- **Description of the task**
Please state how many lines of the listing contain the word "median", giving the number by itself.

- **Supplied material**
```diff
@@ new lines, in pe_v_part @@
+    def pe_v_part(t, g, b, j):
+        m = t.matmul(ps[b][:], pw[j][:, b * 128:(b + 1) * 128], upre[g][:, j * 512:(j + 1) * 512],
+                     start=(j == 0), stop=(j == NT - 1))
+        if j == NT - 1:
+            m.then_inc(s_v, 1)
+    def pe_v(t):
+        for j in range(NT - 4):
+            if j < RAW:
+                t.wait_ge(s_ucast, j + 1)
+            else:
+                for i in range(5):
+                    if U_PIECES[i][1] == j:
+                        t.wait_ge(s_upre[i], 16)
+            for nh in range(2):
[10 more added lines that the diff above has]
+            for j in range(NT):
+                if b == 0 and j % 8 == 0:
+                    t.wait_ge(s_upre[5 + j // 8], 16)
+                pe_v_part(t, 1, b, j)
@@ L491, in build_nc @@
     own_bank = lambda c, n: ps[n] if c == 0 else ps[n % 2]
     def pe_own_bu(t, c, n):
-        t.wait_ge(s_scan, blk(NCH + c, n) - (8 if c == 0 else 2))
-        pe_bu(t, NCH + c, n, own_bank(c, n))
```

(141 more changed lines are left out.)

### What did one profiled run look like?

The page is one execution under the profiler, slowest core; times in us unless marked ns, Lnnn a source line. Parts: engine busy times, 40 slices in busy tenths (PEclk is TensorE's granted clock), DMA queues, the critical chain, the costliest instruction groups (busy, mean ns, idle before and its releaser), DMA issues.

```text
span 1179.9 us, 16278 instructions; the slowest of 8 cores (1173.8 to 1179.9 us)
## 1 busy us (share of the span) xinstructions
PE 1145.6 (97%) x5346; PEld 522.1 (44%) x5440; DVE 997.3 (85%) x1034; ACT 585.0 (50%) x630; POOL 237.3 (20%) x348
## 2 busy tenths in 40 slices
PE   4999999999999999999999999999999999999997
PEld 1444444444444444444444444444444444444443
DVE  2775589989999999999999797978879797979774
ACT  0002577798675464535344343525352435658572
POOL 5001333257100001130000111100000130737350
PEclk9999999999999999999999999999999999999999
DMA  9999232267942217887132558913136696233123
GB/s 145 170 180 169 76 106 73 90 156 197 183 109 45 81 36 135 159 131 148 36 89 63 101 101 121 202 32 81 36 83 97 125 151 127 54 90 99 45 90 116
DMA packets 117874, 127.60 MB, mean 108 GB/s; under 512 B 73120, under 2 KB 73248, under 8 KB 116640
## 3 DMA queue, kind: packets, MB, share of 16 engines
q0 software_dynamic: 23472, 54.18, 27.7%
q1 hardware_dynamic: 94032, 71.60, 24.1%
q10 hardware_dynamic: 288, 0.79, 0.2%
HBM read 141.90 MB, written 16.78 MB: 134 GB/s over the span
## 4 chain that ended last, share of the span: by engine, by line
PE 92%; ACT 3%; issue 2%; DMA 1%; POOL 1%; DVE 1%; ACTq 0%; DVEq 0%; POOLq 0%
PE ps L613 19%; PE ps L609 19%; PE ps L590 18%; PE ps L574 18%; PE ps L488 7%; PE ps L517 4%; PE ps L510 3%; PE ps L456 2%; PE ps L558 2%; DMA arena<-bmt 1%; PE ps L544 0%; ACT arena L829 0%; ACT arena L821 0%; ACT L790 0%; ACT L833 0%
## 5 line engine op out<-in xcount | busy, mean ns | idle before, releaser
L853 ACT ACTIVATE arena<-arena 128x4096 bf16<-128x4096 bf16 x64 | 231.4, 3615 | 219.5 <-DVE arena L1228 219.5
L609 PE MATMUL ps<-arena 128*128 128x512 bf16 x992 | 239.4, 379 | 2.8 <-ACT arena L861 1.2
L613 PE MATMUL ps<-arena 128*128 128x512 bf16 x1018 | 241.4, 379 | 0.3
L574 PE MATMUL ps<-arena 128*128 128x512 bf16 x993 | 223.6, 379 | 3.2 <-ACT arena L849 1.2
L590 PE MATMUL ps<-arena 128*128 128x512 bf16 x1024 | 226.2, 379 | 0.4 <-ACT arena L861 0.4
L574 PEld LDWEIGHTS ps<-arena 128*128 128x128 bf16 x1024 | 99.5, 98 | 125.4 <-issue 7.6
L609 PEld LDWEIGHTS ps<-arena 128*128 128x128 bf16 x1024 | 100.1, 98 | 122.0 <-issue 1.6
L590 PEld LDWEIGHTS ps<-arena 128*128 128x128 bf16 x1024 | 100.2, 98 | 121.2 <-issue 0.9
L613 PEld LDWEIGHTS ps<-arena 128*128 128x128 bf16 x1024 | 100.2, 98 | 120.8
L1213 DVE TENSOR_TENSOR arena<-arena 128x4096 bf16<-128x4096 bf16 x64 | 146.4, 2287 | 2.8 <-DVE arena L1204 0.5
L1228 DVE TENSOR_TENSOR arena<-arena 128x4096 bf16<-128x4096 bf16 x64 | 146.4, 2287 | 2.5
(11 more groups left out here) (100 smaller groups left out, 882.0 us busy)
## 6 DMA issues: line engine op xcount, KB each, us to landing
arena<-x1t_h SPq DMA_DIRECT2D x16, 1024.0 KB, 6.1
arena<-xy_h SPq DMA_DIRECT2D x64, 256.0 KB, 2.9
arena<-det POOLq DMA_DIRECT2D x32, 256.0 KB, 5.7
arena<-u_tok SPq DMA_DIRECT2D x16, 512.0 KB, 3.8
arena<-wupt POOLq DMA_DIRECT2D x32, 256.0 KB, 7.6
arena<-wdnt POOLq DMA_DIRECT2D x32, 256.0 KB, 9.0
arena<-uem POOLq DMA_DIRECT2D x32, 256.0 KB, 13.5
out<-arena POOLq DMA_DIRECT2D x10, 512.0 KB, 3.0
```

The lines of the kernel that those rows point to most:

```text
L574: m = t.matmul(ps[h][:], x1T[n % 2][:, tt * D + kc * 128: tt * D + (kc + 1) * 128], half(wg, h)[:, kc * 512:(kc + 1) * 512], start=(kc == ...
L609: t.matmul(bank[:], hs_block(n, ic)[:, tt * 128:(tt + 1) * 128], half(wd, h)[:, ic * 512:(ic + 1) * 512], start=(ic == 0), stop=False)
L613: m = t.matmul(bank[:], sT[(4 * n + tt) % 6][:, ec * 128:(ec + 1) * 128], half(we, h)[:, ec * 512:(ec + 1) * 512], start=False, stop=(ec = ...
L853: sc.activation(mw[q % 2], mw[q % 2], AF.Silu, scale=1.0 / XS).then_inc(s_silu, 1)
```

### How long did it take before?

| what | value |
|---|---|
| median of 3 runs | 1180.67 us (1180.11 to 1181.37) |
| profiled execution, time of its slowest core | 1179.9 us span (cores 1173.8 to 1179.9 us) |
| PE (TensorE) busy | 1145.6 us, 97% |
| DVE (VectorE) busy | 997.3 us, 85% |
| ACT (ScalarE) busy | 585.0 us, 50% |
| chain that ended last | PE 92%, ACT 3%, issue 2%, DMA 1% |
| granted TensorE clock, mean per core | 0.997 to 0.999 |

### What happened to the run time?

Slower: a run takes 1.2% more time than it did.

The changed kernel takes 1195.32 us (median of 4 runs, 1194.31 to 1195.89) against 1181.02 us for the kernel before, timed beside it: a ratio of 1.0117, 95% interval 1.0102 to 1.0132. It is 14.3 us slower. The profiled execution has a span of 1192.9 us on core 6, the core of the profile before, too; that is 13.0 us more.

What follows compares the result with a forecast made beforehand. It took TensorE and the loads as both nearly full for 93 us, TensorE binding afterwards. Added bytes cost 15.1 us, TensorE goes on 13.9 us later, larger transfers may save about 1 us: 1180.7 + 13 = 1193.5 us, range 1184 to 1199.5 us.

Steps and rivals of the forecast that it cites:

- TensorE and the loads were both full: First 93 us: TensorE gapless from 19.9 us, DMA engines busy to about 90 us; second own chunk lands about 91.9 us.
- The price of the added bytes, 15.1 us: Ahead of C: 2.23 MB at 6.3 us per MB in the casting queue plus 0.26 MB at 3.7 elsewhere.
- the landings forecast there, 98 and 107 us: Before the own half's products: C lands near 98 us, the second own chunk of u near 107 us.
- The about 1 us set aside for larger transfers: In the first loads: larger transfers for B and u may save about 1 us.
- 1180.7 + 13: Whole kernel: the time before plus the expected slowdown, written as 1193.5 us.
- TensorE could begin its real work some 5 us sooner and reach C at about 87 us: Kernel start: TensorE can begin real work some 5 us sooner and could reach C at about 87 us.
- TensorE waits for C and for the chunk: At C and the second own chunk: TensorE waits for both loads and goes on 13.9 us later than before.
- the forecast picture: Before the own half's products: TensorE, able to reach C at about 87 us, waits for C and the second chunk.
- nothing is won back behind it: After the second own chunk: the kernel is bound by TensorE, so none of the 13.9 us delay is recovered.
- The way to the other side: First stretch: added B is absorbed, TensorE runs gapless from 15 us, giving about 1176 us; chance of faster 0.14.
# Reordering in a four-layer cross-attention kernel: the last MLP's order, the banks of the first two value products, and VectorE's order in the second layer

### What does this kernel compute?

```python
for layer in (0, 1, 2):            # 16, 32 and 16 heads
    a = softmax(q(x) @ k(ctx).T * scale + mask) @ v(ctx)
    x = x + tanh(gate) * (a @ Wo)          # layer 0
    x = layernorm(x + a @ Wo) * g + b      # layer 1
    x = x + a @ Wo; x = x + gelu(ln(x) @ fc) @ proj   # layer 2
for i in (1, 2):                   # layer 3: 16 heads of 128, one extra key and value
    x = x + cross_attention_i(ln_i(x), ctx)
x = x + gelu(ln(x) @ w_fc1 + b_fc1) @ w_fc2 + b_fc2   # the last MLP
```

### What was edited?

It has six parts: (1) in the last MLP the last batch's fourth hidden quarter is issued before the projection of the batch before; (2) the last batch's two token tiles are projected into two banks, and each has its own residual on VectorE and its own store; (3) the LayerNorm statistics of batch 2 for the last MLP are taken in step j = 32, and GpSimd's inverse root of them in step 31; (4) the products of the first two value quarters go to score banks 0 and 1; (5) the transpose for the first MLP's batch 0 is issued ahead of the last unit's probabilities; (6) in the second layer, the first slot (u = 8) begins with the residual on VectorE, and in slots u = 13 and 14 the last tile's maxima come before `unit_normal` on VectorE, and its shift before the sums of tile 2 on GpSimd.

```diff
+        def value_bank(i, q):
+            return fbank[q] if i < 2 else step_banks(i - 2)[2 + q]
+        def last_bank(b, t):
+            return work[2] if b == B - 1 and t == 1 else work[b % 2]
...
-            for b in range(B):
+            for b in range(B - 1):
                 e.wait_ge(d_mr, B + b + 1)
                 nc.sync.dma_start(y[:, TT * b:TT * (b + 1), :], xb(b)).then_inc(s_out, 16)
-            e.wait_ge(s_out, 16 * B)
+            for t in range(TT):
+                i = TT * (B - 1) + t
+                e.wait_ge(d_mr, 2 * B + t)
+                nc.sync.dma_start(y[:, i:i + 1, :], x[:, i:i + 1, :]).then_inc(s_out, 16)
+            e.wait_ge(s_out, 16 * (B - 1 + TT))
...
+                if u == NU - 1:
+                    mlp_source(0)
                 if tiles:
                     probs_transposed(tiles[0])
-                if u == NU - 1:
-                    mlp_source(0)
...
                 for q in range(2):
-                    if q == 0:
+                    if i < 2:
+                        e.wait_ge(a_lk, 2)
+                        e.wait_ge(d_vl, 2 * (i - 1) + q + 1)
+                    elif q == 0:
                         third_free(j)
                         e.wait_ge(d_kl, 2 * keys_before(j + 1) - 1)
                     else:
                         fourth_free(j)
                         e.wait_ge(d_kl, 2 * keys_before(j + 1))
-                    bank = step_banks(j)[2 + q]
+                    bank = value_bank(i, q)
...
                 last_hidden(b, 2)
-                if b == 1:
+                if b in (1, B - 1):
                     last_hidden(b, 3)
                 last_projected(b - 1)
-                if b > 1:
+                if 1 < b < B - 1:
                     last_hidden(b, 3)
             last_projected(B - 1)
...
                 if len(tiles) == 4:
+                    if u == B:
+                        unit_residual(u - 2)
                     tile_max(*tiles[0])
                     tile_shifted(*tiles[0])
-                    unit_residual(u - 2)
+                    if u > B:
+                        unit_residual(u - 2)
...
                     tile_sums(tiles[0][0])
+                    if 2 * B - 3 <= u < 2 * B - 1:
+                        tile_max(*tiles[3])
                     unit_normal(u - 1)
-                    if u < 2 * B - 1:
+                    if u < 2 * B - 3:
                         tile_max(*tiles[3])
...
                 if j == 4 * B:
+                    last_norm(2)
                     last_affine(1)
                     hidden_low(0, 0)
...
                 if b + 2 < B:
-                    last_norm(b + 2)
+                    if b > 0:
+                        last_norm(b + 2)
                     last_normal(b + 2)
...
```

==

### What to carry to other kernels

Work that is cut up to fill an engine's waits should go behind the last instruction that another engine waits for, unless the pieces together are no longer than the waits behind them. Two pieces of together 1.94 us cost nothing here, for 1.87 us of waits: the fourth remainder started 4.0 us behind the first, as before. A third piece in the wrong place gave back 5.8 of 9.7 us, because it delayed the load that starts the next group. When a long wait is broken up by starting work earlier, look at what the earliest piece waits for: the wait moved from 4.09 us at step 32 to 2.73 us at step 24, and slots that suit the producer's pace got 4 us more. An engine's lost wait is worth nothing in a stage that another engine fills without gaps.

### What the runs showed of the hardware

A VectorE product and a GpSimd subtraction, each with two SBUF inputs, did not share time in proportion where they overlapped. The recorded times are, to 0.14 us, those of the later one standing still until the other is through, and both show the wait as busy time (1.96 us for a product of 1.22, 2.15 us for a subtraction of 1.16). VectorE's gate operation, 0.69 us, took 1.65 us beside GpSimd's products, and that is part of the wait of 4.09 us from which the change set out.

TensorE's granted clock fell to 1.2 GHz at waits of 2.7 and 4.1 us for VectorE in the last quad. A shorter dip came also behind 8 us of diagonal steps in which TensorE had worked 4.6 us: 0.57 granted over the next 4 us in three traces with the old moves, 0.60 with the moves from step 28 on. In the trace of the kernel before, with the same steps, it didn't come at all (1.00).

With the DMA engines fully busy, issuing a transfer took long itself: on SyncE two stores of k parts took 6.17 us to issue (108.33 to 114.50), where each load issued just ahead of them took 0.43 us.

- **Solution to this task**
2